Welcome to An Artist's Daybook

Welcome,
     I started this blog in order to focus specifically on my practice of keeping an artist's daybook. A few years ago a good friend enlightened me to his practice of keeping an analog photo journal. It's a habit he's maintained for many years and the ease with which he builds his record is inspiring. As a pre-service art educator I intend to communicate to my students the importance of maintaining such a log. 

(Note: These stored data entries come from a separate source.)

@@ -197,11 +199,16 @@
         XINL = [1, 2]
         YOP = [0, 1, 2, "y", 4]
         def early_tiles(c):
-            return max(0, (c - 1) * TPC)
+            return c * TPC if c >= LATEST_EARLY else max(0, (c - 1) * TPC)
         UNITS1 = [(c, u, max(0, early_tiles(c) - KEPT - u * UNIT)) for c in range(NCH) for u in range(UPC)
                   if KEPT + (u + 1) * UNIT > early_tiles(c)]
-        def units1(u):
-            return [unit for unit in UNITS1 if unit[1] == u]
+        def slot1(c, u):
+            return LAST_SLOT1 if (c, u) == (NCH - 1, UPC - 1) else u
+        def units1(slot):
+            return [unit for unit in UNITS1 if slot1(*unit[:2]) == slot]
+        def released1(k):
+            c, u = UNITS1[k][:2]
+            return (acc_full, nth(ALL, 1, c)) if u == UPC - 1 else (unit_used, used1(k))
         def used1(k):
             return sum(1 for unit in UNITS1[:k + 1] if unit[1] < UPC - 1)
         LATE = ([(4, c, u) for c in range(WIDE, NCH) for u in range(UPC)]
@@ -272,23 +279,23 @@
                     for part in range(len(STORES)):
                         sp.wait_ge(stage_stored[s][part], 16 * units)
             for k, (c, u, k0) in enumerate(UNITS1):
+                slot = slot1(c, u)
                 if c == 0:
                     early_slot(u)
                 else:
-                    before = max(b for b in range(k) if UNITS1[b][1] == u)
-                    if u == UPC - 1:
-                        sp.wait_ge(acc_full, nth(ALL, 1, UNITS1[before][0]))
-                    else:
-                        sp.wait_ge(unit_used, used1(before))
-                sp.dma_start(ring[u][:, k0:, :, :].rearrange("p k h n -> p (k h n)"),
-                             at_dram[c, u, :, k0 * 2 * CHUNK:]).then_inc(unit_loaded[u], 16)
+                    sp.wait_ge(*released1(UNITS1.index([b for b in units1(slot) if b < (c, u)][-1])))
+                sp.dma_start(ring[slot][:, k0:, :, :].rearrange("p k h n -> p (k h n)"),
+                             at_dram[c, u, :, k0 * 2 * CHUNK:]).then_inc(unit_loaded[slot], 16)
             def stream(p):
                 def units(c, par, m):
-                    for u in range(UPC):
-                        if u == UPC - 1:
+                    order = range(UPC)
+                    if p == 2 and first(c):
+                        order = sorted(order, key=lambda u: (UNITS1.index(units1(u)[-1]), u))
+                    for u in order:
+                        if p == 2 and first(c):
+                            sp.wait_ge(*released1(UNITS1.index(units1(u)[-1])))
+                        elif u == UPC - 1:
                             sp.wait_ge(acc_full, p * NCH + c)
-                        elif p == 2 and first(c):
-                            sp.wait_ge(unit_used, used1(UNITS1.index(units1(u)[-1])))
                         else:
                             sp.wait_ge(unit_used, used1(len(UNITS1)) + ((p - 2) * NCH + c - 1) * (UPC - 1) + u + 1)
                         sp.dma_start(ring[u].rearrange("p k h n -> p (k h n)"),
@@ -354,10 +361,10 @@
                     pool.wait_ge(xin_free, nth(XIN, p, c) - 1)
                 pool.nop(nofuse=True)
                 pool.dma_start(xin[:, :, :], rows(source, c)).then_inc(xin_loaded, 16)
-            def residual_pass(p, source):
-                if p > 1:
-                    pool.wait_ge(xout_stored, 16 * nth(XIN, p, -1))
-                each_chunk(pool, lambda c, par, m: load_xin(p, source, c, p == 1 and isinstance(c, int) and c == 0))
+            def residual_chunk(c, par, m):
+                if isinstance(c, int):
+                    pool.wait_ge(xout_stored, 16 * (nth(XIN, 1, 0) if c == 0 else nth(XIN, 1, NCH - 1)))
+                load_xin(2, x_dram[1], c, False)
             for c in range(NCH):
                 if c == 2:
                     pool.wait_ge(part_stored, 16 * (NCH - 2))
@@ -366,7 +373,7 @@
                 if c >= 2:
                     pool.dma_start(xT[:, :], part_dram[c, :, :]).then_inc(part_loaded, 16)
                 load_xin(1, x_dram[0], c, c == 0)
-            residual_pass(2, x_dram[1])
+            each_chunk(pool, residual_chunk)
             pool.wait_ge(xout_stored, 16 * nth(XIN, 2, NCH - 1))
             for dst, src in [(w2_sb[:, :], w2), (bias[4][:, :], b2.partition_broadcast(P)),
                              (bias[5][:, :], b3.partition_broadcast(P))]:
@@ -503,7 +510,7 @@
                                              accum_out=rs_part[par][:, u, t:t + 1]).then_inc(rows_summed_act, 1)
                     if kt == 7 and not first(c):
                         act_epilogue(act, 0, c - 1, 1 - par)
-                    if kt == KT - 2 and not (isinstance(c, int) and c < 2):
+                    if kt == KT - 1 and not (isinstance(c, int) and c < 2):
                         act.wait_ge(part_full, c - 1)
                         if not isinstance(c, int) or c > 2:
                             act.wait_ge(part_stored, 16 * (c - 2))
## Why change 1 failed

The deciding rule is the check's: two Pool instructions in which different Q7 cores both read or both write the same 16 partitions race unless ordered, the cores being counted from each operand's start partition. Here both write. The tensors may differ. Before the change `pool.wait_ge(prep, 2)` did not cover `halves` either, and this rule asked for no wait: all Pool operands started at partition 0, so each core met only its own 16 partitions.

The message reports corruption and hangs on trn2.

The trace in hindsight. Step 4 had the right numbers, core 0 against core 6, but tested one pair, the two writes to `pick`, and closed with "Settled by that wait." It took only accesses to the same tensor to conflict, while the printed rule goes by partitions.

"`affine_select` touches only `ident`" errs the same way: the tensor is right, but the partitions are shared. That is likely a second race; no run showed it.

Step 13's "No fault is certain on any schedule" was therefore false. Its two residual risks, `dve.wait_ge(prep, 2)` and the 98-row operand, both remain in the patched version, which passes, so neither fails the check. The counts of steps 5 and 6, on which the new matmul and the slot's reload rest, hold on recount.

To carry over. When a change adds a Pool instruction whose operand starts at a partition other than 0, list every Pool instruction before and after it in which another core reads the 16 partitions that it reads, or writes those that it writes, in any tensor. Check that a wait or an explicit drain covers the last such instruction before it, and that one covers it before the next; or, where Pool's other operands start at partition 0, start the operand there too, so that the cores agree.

     Here I will be posting... anything I want to. This is the only rule I will give my students, that they can enter into their own artist's daybook anything they want to; from poetry to grocery lists, from thumbnail sketches or ideas for projects to doodles having no obvious relevance, from the heaviest thought to the lightest note about the seemingly least consequential of blips on their mental radar; mistakes included. I purposefully chose the term "daybook" as opposed to "journal" or "diary", first, because it's a term used less frequently to describe such things, and second, because those other terms carry specific connotations about their content. Again, anything can go into an artist's daybook. The minutia surrounding those things that would be expected in a journal is what lends context. For example, if I write in my daybook a short poem right after a list of needs for an upcoming trip, followed by a drawing of the view out an open window, I've created the potential for an interesting personally expressive project. If I had omitted the list in favor of the more structured or exclusive forms of a typical journal or sketch diary I might forget the surrounding context of the poem and drawing. Chances are, that trip I had prepared for in some way impacted the poem and drawing I later created.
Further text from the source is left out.